Reception Update & Advice needed

First of all, thank you to everyone who was so sweet & supportive last week.It's tougher than I could've imagined, but time is moving on with or without me I suppose.Eric & I have decided to forego the reception for 200 & take the BP (& dates), parents, grandparents, aunts & uncles to dinner after the ceremony.We are looking into some nice restaurants/steak houses that have private rooms this week.Our price pp pretty much doubles, but we lowered our count by 75% and will no longer need the decor, flowers, dj... etc.I feel much more at peace with this and we are doing all we can to make our day as un-overwhelming as possible, considering the circumstances.Advice: How do I do this with the invites? I am having them printed any day now. We still want to invite everyone to the ceremony & we realize some people may not understand. Do we just not include a reception card? Or do I need to include something to explain our decision...help!tia.

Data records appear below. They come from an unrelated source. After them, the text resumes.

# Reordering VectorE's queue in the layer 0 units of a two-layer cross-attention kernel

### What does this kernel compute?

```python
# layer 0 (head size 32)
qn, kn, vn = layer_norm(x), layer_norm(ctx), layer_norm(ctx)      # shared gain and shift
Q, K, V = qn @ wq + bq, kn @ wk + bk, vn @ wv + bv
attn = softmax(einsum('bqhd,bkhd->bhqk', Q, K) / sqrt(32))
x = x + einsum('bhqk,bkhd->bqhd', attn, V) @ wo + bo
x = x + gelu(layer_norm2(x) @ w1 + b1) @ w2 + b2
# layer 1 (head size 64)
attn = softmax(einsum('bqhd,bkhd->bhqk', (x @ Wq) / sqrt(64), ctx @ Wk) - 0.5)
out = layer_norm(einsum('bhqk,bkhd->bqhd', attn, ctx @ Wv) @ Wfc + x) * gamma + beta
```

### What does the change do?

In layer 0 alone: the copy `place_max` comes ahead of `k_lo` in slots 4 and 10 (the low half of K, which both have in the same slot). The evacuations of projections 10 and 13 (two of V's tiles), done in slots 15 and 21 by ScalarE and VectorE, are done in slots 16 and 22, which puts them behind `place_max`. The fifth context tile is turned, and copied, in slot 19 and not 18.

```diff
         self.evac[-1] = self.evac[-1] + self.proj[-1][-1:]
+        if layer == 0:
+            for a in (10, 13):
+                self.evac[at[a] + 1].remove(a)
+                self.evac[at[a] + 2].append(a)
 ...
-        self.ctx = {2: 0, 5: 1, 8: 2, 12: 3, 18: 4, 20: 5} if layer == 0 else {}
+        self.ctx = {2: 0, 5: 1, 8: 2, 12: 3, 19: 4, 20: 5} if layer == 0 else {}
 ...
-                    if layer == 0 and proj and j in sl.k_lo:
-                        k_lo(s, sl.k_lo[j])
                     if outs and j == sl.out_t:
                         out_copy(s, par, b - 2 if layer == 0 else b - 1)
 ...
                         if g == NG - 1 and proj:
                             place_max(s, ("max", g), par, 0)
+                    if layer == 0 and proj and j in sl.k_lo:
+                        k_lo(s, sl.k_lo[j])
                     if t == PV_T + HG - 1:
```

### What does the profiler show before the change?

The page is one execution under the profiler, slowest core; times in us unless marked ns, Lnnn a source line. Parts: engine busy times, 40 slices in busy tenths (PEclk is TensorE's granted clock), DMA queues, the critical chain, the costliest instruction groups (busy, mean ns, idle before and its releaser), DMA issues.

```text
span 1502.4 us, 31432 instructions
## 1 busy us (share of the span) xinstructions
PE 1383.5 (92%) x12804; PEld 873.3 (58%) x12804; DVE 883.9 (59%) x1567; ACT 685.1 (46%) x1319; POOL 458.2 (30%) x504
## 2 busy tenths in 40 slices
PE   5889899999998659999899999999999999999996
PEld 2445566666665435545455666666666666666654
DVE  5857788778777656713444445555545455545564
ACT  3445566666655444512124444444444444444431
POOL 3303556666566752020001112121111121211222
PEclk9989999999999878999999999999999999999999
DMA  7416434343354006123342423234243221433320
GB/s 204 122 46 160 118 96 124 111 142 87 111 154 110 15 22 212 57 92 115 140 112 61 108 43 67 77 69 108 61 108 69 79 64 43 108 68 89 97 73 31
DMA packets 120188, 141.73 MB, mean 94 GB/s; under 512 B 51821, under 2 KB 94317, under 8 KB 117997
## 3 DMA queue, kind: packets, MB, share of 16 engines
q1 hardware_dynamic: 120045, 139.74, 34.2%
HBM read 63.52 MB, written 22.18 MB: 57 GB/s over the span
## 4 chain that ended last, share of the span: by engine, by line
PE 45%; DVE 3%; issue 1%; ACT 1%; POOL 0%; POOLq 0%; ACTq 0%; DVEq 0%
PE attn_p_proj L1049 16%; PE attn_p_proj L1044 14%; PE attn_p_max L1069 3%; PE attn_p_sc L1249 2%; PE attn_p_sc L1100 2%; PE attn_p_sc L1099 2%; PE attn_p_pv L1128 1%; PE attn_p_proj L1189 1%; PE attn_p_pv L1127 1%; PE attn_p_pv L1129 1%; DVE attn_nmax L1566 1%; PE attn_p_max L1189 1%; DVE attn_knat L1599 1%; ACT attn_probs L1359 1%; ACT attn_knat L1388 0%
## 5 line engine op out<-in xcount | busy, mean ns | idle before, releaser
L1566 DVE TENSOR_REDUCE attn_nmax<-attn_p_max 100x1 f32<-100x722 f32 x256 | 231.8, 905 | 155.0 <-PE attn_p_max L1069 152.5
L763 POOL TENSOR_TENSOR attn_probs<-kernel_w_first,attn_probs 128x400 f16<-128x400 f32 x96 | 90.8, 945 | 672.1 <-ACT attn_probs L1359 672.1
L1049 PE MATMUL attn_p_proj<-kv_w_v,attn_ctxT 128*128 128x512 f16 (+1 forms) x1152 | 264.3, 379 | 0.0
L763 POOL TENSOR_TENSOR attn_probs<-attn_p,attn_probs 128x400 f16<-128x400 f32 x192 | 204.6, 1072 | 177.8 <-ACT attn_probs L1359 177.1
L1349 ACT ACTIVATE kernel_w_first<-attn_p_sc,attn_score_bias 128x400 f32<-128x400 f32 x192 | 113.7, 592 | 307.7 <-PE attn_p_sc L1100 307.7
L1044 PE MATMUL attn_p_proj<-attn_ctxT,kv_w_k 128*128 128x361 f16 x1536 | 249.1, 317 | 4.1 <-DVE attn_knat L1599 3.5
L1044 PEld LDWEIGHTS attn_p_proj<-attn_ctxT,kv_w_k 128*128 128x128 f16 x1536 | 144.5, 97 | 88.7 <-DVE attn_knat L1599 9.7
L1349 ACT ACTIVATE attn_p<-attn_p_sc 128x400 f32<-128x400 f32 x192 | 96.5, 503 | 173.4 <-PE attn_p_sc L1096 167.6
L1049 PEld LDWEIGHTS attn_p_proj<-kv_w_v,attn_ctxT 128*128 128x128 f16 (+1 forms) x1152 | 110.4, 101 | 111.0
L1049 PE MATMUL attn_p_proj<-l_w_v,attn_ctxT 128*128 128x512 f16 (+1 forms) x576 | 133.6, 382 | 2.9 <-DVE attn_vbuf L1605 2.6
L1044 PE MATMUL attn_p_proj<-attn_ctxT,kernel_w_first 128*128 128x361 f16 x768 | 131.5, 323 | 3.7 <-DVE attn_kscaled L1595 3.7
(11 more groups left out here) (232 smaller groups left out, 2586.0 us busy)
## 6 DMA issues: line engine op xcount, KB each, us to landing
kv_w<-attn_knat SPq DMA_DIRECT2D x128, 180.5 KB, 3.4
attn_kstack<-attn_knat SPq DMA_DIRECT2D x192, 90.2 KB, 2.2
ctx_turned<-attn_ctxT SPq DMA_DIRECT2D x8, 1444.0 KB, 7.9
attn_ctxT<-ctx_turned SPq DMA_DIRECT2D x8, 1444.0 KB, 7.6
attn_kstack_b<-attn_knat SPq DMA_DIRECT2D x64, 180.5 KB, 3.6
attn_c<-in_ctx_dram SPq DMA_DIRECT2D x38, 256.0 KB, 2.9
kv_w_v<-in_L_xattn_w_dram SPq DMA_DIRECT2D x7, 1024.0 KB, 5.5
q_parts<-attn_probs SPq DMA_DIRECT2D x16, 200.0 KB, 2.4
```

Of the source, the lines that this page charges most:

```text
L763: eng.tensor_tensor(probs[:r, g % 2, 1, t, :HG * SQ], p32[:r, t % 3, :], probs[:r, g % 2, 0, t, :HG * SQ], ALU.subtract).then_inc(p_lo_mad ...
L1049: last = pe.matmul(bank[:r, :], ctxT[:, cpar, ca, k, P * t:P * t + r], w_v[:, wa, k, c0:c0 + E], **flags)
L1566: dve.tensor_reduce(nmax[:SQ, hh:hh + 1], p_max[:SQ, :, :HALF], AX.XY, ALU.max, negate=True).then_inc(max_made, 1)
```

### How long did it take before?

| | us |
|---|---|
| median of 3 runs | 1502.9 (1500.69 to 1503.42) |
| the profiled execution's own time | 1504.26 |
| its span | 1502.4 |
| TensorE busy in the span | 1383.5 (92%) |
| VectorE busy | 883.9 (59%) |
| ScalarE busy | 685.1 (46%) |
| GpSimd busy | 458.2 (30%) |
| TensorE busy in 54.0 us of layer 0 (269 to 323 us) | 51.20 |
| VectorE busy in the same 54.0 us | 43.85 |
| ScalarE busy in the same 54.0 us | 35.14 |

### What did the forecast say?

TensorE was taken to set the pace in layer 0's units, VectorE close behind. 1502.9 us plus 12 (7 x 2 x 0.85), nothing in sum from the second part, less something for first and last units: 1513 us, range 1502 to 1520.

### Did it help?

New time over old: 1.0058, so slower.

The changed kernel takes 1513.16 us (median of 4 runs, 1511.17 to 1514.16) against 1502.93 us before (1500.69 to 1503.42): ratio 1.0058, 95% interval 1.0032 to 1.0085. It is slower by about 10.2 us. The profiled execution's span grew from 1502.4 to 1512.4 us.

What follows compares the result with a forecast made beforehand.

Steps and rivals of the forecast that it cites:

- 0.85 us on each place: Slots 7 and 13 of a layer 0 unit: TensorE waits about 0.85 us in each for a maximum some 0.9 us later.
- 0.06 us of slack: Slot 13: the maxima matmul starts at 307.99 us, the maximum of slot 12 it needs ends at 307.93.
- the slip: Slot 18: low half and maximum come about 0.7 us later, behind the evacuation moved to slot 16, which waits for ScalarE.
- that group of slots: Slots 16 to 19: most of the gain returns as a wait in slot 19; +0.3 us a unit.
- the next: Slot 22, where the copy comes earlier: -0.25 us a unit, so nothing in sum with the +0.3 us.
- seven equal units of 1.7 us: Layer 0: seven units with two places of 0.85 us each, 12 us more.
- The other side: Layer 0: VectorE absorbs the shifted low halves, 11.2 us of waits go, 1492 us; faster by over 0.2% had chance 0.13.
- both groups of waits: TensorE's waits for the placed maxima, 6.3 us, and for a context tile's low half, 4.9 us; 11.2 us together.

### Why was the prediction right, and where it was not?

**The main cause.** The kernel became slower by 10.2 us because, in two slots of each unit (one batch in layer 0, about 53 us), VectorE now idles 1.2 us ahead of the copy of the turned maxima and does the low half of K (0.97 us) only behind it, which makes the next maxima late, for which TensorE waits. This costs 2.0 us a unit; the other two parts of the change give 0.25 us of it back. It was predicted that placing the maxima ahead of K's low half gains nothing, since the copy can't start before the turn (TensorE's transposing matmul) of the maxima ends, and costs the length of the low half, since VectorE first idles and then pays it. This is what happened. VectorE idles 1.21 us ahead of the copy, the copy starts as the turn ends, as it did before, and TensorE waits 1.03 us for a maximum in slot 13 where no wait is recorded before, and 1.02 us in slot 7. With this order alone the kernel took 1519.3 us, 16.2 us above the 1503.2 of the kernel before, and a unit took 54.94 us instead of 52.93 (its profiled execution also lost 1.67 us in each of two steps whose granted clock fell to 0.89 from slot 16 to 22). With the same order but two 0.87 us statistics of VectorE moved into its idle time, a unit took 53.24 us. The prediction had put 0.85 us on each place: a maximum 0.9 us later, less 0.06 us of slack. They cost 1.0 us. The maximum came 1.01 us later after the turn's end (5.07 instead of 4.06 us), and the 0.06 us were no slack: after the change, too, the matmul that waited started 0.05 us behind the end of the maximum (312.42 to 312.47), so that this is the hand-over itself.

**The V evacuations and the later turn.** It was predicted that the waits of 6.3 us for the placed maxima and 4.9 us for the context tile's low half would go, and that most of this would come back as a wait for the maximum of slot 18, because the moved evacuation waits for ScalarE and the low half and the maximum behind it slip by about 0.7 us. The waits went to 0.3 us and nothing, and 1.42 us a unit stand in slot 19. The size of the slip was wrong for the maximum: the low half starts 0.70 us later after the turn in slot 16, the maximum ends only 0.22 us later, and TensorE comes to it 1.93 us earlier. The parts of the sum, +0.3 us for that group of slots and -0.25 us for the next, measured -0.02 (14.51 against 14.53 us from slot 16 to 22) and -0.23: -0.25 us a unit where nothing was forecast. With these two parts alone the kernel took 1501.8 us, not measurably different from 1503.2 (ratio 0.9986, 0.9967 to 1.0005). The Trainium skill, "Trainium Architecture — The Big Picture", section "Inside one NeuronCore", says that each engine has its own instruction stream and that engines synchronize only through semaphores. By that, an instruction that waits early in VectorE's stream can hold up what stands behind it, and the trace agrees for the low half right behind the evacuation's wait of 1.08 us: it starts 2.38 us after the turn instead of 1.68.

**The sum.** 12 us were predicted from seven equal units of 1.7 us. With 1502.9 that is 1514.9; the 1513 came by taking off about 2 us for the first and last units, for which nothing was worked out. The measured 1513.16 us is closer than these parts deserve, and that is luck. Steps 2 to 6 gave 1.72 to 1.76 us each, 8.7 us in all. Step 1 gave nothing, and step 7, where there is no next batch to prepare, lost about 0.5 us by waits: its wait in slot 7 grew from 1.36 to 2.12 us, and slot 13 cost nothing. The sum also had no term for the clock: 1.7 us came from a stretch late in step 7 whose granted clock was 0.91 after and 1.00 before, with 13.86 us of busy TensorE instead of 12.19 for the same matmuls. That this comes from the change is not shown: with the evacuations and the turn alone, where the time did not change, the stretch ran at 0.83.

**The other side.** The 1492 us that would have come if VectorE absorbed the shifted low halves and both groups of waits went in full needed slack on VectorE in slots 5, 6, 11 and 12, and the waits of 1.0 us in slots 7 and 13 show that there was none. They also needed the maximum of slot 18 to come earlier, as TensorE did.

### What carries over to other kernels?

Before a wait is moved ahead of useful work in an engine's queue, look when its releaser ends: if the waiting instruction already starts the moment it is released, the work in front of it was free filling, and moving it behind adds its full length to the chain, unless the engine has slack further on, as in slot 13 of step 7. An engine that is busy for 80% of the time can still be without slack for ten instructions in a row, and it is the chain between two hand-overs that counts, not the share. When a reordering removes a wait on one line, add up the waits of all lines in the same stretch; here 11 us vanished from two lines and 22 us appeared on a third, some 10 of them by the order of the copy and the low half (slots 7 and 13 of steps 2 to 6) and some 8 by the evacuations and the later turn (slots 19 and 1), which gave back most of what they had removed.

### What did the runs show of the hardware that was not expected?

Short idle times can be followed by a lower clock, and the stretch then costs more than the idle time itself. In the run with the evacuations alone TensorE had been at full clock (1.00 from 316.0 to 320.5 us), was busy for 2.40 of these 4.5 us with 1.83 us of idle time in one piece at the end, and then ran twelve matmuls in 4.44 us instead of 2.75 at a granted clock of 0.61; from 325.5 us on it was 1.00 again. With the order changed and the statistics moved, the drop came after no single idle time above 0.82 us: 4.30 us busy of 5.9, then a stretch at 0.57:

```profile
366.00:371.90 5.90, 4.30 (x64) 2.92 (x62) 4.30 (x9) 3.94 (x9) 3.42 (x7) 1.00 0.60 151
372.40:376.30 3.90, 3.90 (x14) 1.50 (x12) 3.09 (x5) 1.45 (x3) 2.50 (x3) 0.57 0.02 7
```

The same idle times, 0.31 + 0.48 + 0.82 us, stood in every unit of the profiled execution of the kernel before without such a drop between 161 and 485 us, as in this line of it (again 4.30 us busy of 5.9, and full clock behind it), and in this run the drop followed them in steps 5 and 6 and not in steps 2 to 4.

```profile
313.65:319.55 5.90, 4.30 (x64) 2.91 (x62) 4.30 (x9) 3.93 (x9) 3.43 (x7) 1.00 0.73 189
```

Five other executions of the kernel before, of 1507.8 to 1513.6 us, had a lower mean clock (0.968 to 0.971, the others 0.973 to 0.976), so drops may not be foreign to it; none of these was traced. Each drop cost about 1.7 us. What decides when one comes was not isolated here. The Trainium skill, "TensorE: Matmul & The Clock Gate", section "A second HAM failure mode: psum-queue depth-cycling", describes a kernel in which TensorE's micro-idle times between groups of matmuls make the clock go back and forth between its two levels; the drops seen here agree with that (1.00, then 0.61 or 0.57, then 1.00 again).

Re: Reception Update & Advice needed

  • beersnobbeersnob member
    Eighth Anniversary 100 Comments
    edited December 2011
    I would just invite them to the ceremony and leave it at that. There is no rule saying you HAVE to have a reception. And do not feel the need to explain anything. I feel this could possibly cause more confusion with people. Just do a ceremony invite and let it be
  • eclipsethecateclipsethecat member
    100 Comments
    edited December 2011
    Im so glad you came back. I have been thinking of you often- I know right now you dont want to hear this/ cant fathom it, but it will get better. Your heart will heal it just takes time.Ok off of my "life goes on after trauma" speech that I too heard six million times.. :)I think what Becky suggested is fine. If people ask just have your FI explain that because of events you didnt feel a full blown party was appropriate. People will be fine with that explanation. On the plus side you wont have any crazy RSVP storys :) (I hope that made you laugh a little :) )
  • leeshab1982leeshab1982 member
    500 Comments
    edited December 2011
    I'm glad to hear you're doing what you're comfortable with.  I think an intimate dinner with the people you are closest with is a great idea.  I would just send a regular invite for the wedding ceremony to everyone and then include a dinner invite (like a reception card) for your close friends/family.  I don't think you need to include an explanation.  I'm sure that most people already know of your circumstances and I would hope they would all be understanding and not ask questions about it.  If you're worried about giving an explanation to people who may not know, maybe you could ask a few friends and family members to kind of spread the word, just by talking to people.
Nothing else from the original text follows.